Listening to wingnuts talk about health care is like…
… listening to my dog whine while I blog. He can’t read, he wouldn’t care about Teh Issues if he *could* read, and meanwhile, there are stinks to sniff, shiny stuff to run after, and disgusting concoctions (some of them organic!) to eat and puke and re-eat…
I just wish Regnery would give my dog a large advance on his book, Boo, Long Word Stuff! Yay, Barking at Squirrels, Falling Leaves, and Heavily Loaded Trucks!! : Why Moonbats’ Obsession with “Reality” Leaves Them Incapable of Appreciating the IslamoImmigrantFascist Terrorist Threat Against America!!! I would even ghostwrite said book, if the advance were large enough, and it would be every bit as logical as anything that’s ever appeared under Jonah’s name, plus a lot better spelled.

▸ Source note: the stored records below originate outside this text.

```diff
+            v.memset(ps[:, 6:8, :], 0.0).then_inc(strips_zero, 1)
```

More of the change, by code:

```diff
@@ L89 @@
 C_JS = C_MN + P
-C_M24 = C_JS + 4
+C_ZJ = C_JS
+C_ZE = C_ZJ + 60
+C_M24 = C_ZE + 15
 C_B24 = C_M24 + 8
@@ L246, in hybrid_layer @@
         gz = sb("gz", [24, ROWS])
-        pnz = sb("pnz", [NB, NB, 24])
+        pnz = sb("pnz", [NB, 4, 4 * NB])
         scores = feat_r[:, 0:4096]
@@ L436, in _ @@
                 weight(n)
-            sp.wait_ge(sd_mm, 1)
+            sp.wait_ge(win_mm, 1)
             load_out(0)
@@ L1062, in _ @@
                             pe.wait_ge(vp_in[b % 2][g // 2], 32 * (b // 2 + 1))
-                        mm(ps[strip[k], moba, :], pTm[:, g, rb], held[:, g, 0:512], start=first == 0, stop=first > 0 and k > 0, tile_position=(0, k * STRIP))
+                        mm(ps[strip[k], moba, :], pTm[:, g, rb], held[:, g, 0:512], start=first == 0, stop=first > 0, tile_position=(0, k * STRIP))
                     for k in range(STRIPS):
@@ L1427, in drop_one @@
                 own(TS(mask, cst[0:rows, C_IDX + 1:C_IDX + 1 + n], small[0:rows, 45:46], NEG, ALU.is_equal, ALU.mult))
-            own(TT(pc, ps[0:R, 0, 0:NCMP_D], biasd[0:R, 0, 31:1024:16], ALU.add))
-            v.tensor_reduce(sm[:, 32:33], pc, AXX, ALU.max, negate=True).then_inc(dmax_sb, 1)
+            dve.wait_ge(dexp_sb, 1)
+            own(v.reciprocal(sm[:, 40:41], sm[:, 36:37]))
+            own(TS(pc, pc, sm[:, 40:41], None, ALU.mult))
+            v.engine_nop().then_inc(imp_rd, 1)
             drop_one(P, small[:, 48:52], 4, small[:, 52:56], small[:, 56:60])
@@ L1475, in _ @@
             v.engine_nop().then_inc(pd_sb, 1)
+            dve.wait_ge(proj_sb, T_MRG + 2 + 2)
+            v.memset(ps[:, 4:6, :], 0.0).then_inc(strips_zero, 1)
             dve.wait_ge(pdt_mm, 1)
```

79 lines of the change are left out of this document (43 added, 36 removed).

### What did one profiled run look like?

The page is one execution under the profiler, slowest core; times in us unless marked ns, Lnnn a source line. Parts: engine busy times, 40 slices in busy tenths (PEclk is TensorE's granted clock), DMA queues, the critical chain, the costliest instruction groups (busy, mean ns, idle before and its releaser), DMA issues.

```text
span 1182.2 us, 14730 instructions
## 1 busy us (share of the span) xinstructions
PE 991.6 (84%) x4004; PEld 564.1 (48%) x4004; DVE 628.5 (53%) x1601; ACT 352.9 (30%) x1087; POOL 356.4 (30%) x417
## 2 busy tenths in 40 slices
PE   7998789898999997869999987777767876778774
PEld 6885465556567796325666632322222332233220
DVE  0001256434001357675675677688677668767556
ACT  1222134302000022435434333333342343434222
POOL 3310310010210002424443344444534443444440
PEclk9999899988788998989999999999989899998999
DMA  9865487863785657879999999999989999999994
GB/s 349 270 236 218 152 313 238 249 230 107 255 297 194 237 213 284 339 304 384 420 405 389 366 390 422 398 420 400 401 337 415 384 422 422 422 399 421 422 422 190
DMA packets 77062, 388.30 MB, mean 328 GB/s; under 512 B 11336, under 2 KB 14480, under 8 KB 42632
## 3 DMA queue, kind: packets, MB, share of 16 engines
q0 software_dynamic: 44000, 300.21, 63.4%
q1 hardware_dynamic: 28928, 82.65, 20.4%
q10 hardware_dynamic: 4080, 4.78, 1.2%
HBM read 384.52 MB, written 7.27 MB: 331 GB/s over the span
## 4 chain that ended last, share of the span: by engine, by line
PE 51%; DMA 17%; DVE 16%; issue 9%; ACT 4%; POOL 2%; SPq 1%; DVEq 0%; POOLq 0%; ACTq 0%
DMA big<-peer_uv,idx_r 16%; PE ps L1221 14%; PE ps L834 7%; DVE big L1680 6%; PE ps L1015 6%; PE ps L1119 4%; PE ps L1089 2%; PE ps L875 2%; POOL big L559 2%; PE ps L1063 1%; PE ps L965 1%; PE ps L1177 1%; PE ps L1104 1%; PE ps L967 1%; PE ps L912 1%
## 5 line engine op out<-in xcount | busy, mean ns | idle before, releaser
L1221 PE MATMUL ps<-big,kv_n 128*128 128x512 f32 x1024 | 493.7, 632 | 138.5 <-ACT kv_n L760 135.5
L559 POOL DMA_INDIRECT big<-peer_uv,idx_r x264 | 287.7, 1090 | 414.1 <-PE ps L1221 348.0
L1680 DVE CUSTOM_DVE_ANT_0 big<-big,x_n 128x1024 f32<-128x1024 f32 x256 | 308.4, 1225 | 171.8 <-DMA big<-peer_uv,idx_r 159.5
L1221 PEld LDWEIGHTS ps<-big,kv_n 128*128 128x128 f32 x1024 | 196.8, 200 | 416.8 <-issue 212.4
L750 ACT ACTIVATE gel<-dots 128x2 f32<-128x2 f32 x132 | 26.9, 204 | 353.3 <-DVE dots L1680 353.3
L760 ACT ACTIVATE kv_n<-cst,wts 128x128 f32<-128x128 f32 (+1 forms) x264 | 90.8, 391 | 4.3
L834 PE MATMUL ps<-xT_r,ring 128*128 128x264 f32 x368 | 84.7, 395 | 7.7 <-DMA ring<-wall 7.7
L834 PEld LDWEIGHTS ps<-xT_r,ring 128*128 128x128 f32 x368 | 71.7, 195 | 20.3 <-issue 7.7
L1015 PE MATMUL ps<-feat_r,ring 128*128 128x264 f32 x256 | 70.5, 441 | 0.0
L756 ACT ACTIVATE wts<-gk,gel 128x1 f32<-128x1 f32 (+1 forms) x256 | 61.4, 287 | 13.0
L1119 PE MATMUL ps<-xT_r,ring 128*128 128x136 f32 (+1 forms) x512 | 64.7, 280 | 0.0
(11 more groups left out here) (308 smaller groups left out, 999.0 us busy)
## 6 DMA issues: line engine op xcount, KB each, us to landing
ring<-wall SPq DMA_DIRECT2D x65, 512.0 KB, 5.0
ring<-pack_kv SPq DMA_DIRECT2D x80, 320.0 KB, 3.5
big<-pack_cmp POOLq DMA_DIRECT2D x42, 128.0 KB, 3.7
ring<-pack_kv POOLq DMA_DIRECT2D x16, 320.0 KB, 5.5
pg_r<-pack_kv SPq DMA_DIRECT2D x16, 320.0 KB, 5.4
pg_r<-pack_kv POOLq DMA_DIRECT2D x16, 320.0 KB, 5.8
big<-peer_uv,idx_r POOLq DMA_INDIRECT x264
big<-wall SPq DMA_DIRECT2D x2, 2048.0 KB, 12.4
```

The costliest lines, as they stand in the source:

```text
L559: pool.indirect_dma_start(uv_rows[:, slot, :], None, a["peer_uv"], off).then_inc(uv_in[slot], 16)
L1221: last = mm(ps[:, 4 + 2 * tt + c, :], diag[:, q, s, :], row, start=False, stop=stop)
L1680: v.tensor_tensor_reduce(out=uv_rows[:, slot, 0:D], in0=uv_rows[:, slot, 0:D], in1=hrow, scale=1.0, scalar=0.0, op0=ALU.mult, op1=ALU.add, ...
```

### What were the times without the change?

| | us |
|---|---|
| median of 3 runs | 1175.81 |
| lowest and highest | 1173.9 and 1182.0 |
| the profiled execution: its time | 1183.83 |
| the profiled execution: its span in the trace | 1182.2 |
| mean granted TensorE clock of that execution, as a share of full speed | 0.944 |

This is like Christmas, my birthday, and St. Patrick’s day all rolled up into one for me! Jonah is really going to try to make the argument that the Nazis were socialists? Like I said before, anyone impressed by this argument is an adult who still finds the joke “If olive oil is made from olives, what is baby oil made from” to be exceptionally funny.
Ha ha ha ha ha ha ha!
Of course liberals don’t think it’s funny because they have no sense of humor. You don’t get Mallard Fillmore, which is as funny as my drinking buddy Jake who gets really drunk and repeats Rush Limbaugh’s jokes.
Liberals. Hmf.
Who wooda thought Megan knew any Cheap Trick lyrics?